Q. Are there school reforms around the country that have caught your eye?
A. At this point in time, no. I have not put a whole lot of emphasis on it. Again, we have a district that seems to be operating well within its budget. We're living within our means. We don't see a huge flow of teachers coming in and out, we don't see schools at gross failure rates. Our test scores are just right on the edge.
No, I do not see any major reforms right now. All that I really think our district needs for the next several years is a little curriculum modification, and we need a city that's willing to go out there and start advertising and doing a couple of tax incentives, do whatever it needs to do to bring the industry in to get our enrollments back up.
Maybe in a couple of years, that's going to be a different question. Especially if we do decide to keep schools open. We're going to start to see that money become less and less, but the bill and the budget's going to be bigger and bigger. We're going to have to start looking at, OK, how are we going to handle this issue? But at this point in time, until that 3.5 percent pay raise that all the teachers are getting, until that really sets in and we really start to watch that affect the overall budget, I don't see any reason to modify anything there yet.
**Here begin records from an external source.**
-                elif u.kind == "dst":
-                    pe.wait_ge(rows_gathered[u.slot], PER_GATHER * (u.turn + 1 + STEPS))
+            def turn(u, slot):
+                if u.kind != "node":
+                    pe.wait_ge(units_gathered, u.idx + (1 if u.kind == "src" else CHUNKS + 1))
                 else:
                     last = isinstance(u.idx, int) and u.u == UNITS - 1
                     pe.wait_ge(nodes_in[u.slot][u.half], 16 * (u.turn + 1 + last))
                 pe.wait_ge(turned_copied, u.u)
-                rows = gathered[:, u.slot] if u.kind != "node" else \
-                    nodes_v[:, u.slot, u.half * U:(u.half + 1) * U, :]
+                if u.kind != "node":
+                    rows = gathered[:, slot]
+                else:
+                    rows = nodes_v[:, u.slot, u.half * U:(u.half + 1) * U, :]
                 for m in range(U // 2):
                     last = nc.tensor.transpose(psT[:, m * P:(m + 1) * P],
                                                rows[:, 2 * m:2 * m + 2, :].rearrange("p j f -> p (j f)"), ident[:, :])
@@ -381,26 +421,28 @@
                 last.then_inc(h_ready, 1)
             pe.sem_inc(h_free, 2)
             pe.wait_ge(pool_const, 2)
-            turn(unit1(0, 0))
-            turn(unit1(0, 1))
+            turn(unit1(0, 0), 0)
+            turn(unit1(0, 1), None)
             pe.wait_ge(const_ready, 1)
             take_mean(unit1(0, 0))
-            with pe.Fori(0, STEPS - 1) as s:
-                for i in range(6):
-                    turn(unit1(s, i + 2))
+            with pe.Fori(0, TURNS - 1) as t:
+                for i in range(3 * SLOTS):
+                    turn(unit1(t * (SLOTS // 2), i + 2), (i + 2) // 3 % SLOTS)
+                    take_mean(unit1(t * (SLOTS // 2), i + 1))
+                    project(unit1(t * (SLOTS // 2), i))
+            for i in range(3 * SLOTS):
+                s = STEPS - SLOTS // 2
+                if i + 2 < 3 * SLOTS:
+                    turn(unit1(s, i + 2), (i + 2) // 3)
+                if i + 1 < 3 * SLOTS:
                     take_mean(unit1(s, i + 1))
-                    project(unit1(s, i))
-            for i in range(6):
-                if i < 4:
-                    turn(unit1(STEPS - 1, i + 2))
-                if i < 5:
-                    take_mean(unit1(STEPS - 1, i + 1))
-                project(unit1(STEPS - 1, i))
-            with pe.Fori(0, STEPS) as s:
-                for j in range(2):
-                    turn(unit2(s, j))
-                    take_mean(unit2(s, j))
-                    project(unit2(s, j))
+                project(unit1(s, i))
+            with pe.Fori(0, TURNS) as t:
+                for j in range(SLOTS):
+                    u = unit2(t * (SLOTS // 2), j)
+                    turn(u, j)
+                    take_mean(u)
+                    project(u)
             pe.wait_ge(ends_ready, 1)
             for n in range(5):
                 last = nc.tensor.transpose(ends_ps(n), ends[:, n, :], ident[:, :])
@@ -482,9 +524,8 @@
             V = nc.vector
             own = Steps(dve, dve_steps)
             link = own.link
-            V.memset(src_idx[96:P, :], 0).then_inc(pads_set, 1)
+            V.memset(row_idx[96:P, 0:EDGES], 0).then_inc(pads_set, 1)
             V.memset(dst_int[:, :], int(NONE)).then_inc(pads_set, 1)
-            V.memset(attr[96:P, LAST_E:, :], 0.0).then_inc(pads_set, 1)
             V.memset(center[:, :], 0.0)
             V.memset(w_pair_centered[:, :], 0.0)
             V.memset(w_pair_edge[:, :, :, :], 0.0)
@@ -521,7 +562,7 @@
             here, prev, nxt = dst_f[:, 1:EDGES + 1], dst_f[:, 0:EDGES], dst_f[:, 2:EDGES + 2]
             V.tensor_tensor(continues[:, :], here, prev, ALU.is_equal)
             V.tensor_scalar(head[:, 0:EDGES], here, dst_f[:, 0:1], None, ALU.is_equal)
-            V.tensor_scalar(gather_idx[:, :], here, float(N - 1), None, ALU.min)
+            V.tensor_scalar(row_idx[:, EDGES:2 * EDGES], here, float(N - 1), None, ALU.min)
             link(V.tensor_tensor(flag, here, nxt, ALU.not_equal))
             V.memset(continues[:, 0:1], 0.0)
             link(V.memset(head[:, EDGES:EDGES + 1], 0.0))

Q. What are your thoughts about negotiations, about the general district relations with the teachers' union and how the School Board in general should get along?
A. Well, we have no choice but to work with each other. You have to come to a consensus at this point in time. Do I think that the union is a good thing for the district? I would say no. is it a good thing for the teachers? By all means. Am I going to turn away votes from the teachers with that? Definitely, there's no doubt in my mind. But to be honest, that's what's driving these huge retirements, these huge incentives, these huge annual increases. It's that union putting the pressure down.
We are a right to work state, so I don't know the exact numbers on how many teachers are out there that are part of the union and how many that are not. I know that there is a mix, but I do not know those numbers.